The imagery of the bullock is of patient, untiring, and successful labor in service to others. Proverbs 14:4 confirms this, "Where no oxen are, the trough is clean; but much increase comes by the strength of an ox." History shows that oxen will literally work themselves to death. Likewise, we have seen Jesus' devotion to the death in fulfilling God's will for Him, and II Corinthians 11 provides a long list of Paul's labors under frequent duress in fulfilling his calling.

John W. Ritenbaugh
The Offerings of Leviticus (Part Two): The Burnt Offering

Leviticus 1:5-17

A comparison of the operations of the offerer and the priest on the offerings reveals distinctions in the varieties of the burnt offering. In Leviticus 1:5-17, we see that the bullock, sheep, and goat were cut up and washed with water, but the turtledove was not. It was split but not cut into pieces. This focuses mostly on the work of priest who assists in the offering because, even for those who would be quite capable of performing this function, the priest is still required to do it for them.

John W. Ritenbaugh
The Offerings of Leviticus (Part Two): The Burnt Offering

Leviticus 1:9

During the preparations for the burning, the entrails and legs—representing our innermost being: the heart from which conduct springs; the viscera, our emotions; and the legs, our walk—must be cleansed with water before all is burned on the fire. The burnt offering is cleaned on the inside and then completely consumed.

Here is pictured the standard of devotion to God; this is what God is aiming His children toward due to our access to Him through Christ. We are to be a cleansed, total sacrifice. We are to withhold nothing; we are to give our all. This is the hardest of all the offerings God calls upon us to perform because, like the rich young ruler, we want to reserve things for ourselves. Whatever it is, it is like a child's security blanket, and we love it and do not want to let it go.

David understood sacrificing, which II Samuel 24:24 reveals:

Then the king said to Araunah. "No, but I will surely buy it from you for a price; nor will I offer burnt offerings to the LORD my God with that which costs me nothing." So David bought the threshing floor and the oxen for fifty shekels of silver.

The burnt offering is painful because it is costly. It is so costly because it costs us our life. This is what we give in exchange for the forgiveness of our sins! Jesus Himself says this in Luke 14:26: "If anyone comes to Me and does not hate his father and mother, wife and children, brothers and sisters, yes, and his own life also, he cannot be My disciple."
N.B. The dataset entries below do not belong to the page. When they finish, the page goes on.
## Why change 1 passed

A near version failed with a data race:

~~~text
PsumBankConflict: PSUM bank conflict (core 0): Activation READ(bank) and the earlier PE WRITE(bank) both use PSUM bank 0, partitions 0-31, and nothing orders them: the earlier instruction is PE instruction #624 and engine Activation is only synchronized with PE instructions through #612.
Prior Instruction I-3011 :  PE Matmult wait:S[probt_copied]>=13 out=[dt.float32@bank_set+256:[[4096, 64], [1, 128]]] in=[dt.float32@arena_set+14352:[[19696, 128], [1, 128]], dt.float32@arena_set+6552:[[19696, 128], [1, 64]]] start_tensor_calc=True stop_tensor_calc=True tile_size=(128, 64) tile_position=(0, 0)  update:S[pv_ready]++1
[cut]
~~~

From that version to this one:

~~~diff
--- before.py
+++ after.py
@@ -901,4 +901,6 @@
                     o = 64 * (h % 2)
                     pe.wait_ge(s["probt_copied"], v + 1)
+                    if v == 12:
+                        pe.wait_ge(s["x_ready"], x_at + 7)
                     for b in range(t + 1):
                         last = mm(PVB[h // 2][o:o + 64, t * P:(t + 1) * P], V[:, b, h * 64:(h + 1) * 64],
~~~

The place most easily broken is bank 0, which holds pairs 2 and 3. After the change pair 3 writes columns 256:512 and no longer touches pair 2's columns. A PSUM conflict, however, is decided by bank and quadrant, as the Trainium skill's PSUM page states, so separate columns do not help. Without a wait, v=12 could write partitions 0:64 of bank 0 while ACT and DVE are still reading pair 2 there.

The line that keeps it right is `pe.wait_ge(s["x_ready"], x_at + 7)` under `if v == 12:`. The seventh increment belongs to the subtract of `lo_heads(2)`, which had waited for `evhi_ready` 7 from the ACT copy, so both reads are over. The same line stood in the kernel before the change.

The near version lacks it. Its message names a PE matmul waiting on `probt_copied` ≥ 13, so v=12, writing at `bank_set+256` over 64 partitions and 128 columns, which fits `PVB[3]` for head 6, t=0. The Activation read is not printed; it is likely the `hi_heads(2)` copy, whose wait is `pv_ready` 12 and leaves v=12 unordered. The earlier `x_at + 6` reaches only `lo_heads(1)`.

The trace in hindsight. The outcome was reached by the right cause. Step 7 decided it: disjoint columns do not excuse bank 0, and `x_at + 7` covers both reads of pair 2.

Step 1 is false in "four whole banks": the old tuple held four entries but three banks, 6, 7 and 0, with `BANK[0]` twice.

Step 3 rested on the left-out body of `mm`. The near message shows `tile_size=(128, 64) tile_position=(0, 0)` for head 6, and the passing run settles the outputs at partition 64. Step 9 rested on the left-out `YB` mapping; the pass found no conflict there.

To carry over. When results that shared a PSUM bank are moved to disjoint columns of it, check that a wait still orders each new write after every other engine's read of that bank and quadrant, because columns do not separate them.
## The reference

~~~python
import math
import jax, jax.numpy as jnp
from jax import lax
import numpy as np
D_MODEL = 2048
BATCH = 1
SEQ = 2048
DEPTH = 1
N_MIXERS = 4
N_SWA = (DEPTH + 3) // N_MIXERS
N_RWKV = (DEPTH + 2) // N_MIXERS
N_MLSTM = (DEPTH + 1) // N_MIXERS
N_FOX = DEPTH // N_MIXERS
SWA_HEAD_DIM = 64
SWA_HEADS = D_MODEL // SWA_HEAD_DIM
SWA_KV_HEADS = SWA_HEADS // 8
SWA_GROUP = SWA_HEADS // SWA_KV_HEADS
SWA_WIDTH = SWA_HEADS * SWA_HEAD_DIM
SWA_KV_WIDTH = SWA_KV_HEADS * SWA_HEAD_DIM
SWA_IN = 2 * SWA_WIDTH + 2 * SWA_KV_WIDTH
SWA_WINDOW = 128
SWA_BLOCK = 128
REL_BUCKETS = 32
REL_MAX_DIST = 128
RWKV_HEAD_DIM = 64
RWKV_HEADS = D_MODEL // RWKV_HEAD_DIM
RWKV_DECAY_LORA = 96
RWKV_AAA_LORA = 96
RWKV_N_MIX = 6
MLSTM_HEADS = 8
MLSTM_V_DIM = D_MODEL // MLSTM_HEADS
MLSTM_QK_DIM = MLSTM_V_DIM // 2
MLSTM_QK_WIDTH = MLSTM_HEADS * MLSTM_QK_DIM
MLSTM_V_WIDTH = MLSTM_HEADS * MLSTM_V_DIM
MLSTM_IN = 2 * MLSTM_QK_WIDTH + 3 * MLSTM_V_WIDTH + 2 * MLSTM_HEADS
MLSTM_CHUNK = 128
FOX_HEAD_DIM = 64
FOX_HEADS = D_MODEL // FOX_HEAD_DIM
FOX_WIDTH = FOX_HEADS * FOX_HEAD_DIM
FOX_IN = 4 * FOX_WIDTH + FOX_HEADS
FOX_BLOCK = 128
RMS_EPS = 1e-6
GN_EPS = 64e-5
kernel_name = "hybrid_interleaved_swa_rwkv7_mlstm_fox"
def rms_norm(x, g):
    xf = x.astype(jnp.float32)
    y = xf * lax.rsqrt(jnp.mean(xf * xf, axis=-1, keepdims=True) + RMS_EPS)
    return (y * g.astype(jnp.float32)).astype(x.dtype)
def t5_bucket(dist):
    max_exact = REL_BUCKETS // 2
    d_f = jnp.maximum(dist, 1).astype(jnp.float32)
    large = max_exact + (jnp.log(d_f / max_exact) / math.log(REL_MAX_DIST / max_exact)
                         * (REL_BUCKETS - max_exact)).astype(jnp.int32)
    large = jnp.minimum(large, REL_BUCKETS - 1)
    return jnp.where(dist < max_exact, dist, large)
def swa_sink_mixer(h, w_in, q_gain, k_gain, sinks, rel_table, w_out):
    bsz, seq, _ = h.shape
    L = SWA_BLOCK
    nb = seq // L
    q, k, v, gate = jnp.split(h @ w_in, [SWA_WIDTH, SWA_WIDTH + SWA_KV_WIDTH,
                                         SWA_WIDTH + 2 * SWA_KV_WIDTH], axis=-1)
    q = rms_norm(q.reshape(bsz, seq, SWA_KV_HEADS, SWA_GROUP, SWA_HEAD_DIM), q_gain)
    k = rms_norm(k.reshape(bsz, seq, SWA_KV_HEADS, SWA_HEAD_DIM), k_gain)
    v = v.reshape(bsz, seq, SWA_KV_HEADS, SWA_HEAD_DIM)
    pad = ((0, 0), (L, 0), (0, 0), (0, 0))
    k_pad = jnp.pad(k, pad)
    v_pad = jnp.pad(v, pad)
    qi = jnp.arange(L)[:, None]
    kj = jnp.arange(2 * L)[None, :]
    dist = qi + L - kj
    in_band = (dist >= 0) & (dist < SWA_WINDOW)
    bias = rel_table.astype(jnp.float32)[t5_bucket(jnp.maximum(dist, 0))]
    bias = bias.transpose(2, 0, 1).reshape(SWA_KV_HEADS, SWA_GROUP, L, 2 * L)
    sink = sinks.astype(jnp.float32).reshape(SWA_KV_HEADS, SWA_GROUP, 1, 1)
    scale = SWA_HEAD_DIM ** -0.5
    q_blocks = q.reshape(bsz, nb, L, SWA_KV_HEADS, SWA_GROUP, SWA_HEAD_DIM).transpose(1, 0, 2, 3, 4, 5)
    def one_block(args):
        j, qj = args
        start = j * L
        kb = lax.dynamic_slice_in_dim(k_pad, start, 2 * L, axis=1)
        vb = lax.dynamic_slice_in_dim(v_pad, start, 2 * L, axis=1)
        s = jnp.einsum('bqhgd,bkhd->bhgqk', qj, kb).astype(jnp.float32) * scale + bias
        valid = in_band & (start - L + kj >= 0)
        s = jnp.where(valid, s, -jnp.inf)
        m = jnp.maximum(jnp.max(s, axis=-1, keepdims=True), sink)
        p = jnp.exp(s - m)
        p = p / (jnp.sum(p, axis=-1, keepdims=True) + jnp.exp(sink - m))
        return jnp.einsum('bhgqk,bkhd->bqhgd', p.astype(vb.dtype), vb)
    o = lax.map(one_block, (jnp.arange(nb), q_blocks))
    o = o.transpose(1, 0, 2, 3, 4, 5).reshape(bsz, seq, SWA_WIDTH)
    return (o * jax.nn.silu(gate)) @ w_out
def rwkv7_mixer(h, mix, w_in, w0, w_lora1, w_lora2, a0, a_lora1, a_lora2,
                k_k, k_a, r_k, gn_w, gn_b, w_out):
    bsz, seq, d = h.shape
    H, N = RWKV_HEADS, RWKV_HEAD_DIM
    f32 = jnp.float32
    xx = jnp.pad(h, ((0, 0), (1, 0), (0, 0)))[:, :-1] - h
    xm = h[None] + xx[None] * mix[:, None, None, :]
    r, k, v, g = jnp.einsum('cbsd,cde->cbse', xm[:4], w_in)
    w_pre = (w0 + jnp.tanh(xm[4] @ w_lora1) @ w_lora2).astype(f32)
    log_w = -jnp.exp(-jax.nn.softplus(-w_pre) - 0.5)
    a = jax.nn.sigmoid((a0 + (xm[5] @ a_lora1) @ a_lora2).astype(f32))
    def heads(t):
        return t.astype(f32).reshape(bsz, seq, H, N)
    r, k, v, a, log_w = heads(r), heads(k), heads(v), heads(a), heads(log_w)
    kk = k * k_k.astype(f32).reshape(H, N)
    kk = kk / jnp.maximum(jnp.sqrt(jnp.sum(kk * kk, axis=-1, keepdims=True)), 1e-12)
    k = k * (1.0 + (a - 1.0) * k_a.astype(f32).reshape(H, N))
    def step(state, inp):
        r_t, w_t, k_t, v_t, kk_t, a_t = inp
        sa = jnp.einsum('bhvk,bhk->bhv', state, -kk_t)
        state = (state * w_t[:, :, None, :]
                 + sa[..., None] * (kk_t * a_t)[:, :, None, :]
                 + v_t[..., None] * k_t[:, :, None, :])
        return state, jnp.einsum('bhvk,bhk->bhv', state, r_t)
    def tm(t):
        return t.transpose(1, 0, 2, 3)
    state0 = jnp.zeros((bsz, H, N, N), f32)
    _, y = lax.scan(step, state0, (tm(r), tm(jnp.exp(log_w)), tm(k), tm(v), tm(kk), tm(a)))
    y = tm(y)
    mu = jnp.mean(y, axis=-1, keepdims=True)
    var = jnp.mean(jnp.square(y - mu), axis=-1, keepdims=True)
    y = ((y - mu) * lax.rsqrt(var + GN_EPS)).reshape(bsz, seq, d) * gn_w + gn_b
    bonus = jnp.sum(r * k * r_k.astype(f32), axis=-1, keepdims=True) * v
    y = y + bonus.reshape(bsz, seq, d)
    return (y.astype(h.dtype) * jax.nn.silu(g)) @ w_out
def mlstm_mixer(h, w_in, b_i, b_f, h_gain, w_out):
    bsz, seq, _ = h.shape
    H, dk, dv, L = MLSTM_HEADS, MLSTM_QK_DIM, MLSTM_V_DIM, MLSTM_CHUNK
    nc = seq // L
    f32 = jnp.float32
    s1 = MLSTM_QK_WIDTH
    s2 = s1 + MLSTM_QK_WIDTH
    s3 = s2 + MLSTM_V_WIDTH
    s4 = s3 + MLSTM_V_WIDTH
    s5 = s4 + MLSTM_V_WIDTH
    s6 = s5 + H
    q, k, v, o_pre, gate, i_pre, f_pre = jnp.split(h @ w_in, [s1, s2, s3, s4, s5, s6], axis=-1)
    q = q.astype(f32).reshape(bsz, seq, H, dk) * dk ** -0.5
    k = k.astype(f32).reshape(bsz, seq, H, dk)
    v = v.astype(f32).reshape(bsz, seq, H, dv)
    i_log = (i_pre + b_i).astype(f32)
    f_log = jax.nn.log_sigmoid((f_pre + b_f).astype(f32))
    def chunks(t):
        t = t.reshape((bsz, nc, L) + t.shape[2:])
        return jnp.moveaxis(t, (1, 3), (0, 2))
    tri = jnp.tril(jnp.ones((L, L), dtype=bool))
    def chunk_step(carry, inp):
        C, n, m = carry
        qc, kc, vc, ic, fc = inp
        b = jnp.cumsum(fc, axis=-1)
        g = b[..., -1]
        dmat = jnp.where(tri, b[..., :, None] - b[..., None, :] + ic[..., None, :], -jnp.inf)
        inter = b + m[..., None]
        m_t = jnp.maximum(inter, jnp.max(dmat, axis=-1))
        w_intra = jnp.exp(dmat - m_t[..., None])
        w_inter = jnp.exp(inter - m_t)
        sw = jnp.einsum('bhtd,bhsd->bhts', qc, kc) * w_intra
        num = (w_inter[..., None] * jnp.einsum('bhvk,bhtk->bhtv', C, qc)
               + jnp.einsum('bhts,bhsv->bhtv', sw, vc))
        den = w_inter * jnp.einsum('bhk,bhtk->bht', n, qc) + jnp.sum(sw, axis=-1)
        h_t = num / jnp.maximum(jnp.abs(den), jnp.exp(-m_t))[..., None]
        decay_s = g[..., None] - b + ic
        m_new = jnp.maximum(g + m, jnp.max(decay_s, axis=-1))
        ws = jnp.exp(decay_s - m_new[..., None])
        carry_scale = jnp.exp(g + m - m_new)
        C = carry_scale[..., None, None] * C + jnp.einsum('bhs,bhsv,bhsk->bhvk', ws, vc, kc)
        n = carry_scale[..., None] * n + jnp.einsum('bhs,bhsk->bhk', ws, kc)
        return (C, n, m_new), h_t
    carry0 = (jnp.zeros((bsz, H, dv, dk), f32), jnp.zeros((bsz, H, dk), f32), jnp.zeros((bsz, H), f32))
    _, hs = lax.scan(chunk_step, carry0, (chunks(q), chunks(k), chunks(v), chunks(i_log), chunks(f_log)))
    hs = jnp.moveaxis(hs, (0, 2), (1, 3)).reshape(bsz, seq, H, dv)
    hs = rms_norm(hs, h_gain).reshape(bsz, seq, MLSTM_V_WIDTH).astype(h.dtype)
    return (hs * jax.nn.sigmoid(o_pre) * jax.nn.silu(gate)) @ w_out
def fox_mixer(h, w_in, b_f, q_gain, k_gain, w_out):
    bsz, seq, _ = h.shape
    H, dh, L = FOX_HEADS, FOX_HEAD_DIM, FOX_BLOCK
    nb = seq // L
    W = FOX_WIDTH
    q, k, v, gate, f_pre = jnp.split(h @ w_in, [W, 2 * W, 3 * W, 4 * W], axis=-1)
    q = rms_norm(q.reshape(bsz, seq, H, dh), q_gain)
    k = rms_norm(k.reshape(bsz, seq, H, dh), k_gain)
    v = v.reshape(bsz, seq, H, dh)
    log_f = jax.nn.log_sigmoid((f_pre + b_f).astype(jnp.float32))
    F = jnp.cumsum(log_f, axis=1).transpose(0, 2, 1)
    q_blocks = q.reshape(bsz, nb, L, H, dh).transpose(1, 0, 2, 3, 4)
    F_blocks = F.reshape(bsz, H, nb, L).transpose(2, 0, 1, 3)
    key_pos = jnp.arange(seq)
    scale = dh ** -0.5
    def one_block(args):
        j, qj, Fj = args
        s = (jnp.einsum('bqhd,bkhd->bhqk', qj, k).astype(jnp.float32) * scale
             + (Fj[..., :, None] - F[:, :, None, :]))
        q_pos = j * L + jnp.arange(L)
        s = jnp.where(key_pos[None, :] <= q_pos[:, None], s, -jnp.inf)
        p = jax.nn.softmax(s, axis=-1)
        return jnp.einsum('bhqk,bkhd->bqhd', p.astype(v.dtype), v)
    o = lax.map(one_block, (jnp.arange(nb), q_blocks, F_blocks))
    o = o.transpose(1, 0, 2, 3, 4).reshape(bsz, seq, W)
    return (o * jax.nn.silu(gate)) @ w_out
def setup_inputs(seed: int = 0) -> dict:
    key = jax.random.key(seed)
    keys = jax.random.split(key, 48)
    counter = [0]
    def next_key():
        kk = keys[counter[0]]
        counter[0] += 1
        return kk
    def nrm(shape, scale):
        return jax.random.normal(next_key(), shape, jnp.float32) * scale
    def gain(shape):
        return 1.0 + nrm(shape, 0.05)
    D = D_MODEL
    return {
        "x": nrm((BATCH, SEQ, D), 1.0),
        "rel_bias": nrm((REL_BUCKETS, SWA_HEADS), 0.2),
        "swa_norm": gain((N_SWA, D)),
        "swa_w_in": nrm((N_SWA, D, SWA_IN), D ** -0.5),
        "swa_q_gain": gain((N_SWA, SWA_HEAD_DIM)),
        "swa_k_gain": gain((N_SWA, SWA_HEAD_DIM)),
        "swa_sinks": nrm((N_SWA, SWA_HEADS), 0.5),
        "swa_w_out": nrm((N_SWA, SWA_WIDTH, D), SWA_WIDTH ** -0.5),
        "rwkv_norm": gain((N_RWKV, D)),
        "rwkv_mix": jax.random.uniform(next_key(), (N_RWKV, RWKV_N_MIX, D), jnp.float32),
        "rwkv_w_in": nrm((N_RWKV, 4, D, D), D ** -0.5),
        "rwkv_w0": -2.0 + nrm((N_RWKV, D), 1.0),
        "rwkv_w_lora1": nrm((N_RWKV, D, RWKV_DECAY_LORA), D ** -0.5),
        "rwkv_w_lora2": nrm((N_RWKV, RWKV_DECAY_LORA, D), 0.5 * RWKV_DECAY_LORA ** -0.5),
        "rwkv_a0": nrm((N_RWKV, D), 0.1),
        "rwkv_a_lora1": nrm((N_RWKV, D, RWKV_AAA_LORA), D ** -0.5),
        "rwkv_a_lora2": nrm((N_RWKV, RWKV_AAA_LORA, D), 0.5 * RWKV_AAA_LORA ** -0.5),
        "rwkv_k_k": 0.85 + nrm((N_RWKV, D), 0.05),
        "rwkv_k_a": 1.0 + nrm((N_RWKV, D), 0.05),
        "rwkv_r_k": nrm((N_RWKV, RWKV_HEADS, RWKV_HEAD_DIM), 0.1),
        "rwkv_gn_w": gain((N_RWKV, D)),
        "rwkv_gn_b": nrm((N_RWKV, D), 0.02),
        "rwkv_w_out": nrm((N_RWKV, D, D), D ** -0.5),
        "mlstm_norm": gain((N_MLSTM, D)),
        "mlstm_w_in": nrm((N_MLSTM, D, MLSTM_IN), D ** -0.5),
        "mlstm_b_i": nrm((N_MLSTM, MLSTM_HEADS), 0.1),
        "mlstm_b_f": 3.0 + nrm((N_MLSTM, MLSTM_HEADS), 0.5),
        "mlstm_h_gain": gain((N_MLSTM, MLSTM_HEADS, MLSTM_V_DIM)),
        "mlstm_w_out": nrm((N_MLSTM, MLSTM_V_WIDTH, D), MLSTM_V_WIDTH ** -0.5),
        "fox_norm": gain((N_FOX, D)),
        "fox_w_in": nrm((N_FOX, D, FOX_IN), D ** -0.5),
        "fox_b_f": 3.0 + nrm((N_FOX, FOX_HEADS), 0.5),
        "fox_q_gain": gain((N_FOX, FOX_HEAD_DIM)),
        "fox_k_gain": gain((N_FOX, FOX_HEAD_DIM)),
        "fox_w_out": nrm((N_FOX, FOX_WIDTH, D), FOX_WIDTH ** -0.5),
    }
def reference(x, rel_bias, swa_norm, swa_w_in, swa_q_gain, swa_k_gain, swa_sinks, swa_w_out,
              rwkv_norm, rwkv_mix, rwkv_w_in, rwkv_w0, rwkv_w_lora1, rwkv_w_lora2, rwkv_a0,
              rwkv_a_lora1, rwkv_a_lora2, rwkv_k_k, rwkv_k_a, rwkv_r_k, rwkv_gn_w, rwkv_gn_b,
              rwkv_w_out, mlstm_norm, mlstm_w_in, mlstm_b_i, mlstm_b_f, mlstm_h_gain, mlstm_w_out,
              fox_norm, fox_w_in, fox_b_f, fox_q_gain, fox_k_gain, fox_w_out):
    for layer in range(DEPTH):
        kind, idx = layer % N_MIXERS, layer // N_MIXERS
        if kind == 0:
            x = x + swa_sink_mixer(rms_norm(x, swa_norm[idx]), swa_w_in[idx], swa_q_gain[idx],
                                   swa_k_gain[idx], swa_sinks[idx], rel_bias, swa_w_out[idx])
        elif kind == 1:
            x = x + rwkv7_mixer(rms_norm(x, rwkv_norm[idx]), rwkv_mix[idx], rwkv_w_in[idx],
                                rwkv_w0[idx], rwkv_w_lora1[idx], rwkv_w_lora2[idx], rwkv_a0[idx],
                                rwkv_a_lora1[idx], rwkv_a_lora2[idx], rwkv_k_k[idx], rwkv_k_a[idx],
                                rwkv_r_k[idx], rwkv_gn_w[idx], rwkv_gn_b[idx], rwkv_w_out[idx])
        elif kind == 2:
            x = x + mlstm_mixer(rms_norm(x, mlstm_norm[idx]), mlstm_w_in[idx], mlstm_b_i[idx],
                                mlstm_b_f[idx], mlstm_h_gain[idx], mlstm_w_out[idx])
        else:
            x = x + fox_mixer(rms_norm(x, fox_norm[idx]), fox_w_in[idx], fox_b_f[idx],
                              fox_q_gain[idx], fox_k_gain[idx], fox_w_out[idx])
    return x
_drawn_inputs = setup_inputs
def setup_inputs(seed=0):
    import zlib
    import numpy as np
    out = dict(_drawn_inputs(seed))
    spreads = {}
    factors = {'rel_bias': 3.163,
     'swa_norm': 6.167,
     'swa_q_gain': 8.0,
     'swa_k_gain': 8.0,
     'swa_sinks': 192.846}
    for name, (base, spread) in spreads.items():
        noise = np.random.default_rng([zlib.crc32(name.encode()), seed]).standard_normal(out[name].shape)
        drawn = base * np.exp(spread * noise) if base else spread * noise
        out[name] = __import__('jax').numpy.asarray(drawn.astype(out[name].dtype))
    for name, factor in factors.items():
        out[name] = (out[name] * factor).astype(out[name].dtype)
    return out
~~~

Hebrews 5:7-8 informs us that Jesus Christ felt His sacrifices—not just His sacrifice on the stake, but also the multitude of sacrifices He made after emptying Himself of His godly prerogatives to live as a burnt offering for 33½ years.

John W. Ritenbaugh
The Offerings of Leviticus (Part Nine): Conclusion (Part Two)

Leviticus 2:2

Nearly forty times in the Old Testament, God declares how pleasing the aroma of a burnt offering is. This positive imagery of scent represents God's satisfaction in experiencing the proper worship of Him. In the meal offering, frankincense contributes to His satisfaction because it always accompanies the burnt offering.

Frankincense has a sweet fragrance, and honey a sweet taste, but the effect of heat—representing the pressure of trials—on them is vastly different. Heat corrupts, breaks down, and eventually destroys honey. This characteristic is probably why God did not permit its use in the sacrifices (Leviticus 2:11). However, frankincense does not release its greatest fragrance until heat is applied.
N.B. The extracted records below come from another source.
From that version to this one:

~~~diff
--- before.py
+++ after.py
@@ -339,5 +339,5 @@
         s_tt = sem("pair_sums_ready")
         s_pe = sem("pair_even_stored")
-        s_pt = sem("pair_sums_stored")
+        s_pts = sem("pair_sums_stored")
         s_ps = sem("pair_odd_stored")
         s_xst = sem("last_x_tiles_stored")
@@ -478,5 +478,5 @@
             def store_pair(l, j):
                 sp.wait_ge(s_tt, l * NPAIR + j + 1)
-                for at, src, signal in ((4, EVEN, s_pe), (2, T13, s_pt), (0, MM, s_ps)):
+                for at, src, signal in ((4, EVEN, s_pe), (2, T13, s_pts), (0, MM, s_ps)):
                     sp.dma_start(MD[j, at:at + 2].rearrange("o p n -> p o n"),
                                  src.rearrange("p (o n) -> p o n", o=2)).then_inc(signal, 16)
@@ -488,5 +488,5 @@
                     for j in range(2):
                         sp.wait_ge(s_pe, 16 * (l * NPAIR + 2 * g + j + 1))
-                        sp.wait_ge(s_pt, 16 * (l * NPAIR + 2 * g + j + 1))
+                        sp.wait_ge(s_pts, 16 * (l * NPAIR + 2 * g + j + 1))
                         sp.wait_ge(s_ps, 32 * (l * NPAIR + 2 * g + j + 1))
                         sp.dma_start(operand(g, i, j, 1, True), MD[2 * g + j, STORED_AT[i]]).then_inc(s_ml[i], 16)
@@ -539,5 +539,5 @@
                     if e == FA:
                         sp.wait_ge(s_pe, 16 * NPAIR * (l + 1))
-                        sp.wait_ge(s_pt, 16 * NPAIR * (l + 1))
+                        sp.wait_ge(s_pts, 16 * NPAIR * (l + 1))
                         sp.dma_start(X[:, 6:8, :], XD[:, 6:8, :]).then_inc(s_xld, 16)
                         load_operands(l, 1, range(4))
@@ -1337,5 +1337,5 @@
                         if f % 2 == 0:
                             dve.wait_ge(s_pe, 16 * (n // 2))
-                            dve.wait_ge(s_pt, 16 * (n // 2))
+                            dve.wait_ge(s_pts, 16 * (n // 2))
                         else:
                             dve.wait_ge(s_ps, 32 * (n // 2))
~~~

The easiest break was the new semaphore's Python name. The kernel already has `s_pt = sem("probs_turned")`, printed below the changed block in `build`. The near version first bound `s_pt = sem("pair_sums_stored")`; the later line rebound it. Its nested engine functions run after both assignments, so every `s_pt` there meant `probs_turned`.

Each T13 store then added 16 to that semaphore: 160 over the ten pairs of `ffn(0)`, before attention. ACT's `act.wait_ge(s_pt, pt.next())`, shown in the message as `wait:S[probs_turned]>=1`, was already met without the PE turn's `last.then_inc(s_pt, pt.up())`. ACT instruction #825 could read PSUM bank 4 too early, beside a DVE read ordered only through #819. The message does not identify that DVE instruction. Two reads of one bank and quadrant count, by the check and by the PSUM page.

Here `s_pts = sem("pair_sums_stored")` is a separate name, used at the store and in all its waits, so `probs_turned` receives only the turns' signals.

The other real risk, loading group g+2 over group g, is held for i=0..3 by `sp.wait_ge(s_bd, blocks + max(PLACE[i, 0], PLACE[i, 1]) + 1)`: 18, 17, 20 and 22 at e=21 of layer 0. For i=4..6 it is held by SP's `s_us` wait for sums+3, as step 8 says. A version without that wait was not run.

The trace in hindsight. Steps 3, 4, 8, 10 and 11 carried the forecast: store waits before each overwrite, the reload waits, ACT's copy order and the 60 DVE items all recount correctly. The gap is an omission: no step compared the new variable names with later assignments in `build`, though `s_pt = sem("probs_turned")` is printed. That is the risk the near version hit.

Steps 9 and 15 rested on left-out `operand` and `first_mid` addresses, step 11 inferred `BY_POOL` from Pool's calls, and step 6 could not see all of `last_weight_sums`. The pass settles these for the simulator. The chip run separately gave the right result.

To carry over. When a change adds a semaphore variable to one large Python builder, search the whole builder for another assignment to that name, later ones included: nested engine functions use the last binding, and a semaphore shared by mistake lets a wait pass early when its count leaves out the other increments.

Incense has a long history of use in offerings to God. The priests used it daily on the incense altar, which stood directly in front of the curtain that separated the Holy Place from the Holies of Holies where the Ark of the Covenant, representing God's throne, stood. The incense billowed up in a smoky cloud, filling the rooms with a fragrant odor. On the Day of Atonement, the High Priest burned incense in the Holy of Holies itself before the Ark.

Isaiah 6:1, 4 describes the vision Isaiah saw of God's heavenly dwelling place:

In the year that King Uzziah died, I saw the Lord sitting on a throne, high and lifted up, and the train of His robe filled the temple. . . . And the posts of the door were shaken by the voice of him who cried out, and the house was filled with smoke.
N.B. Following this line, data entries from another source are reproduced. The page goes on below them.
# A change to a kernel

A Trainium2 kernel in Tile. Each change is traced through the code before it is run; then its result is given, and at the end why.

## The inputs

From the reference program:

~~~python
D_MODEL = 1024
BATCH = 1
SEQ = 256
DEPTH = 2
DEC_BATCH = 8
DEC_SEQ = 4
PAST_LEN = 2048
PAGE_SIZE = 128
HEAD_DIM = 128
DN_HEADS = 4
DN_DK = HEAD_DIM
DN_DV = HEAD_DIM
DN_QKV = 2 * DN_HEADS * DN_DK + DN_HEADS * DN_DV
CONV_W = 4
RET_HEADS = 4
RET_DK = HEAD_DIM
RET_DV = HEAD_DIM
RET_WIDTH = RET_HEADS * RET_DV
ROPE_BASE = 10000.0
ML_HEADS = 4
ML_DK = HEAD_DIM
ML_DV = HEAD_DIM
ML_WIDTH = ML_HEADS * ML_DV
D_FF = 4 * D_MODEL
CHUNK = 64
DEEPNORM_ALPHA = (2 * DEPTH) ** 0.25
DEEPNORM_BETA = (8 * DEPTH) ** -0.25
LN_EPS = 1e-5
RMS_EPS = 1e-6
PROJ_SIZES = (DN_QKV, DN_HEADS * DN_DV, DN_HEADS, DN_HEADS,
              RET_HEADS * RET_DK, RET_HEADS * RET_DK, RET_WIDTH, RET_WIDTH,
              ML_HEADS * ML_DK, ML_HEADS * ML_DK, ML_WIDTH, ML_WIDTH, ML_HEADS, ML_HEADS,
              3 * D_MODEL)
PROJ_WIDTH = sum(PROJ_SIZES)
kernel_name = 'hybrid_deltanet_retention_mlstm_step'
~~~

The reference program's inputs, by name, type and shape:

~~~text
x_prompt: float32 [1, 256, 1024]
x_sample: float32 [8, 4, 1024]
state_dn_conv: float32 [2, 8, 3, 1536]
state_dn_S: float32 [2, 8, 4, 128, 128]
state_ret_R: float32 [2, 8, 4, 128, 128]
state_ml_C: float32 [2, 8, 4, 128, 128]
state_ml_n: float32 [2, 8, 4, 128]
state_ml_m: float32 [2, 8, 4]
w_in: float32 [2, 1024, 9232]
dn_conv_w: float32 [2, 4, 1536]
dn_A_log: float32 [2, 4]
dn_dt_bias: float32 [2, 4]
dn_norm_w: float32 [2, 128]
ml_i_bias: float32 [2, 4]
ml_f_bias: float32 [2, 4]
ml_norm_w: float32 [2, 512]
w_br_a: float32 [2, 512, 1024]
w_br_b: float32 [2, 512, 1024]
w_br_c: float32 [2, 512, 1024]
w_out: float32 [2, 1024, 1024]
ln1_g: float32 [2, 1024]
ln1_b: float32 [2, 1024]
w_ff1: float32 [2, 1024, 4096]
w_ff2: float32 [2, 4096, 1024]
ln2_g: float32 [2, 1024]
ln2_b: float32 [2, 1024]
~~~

The imagery of the smoke of incense and its fragrance, representing the prayers of the saints is well known. For instance, Psalm 141:2 says, "Let my prayer be set before You as incense, the lifting up of my hands as the evening sacrifice." Revelation 5:8 confirms this: "Now when He had taken the scroll, the four living creatures and the twenty-four elders fell down before the Lamb, each having a harp, and golden bowls full of incense, which are the prayers of the saints."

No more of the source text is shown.